Aku tak ingat, kapan terakhir kali kita duduk bersama di kedai kopi.

Namun, aku tak pernah lupa, seleramu kopi pahit dan aku selalu pesan kopi susu.
Sekarang, aku memilih menikmati asap kopi sendirian, karena seleramu tiba-tiba berubah.
Kamu menjadi penyuka teh pahit. Katamu, kau bosan dengan kopi pahit.
Aku tak pernah bosan dengan kopi, malah aku menjadi pecandu kopi tanpa susu, beda dengan seleraku dulu. Karena, semenjak kau tak ada, stok susu di lemari pun kosong tak terisi.
Aku terpaksa mengaduk kopi pahit setiap pagi meski aku tak suka, namun anehnya rasanya mirip seperti kopi susu.
Apa karena aku masih memakai bekas cangkirmu?


Kopi Pahit II

Pesan itu ku terima dari seorang barista yang bekerja di sebuah kafe.

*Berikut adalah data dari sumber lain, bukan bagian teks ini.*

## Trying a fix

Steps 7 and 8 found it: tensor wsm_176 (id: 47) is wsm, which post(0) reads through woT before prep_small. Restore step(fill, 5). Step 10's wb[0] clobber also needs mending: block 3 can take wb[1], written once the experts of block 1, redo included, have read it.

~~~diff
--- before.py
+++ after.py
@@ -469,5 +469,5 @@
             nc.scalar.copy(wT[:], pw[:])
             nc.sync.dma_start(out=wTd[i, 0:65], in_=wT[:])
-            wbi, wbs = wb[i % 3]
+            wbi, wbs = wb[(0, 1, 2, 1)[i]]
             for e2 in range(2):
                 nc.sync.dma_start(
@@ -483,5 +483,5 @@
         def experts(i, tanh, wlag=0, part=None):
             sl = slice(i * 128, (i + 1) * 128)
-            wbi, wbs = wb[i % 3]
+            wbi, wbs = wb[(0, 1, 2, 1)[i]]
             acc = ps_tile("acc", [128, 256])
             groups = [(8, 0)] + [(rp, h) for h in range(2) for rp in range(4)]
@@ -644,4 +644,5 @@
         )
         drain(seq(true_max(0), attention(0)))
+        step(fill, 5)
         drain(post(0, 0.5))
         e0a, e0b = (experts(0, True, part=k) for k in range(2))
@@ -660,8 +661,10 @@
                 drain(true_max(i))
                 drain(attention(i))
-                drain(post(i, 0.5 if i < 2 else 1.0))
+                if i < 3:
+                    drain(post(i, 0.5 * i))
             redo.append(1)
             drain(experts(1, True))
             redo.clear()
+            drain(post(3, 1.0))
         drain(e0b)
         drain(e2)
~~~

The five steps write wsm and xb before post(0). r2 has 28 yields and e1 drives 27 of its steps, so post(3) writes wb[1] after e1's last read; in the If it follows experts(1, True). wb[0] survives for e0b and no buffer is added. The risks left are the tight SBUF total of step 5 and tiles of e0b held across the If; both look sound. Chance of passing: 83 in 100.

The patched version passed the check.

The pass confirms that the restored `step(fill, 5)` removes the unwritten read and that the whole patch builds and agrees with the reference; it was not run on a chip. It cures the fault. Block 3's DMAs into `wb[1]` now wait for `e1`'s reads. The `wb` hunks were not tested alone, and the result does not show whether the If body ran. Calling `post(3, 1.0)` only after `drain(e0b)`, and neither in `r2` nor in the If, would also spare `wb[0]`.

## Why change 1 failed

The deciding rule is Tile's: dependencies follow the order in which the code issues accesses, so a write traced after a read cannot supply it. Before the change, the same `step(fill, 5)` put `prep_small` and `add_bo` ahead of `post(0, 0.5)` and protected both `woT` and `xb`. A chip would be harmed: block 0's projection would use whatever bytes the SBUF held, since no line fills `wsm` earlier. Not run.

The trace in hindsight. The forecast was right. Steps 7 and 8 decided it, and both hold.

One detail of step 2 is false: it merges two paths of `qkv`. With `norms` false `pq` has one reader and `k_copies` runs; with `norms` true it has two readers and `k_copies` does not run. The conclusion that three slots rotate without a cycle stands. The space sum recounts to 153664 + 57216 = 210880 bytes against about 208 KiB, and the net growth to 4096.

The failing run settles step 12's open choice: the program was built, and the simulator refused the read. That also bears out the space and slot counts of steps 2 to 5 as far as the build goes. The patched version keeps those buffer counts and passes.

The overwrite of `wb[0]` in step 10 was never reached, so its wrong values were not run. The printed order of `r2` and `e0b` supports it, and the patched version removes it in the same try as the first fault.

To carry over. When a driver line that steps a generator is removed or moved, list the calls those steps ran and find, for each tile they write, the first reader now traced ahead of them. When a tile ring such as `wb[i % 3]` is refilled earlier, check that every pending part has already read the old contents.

Ia mengabarkan ada rasa kopi baru yang harus aku coba. Kami akrab akhir-akhir ini.
Separuh malam, setiap aku pulang bekerja, aku menghabiskannya dengan minum kopi dan bercerita apa pun dengan barista itu. Ia selalu mendengarkanku sambil mendengarkan pesanan para pelanggan lain.
Malam ini, aku ingin mencoba rasa kopi baru itu sekalian ingin juga berjumpa dengan barista yang akhir-akhir ini terlihat manis dalam imajinasiku.
Ketika aku datang, aku tidak melihatnya di bar. "Hari ini dia sudah tidak bekerja di sini lagi, resign," kata barista lain. Aku bingung, menggerutu, dan sebal. Tapi, aku tetap pesan kopi rasa baru itu.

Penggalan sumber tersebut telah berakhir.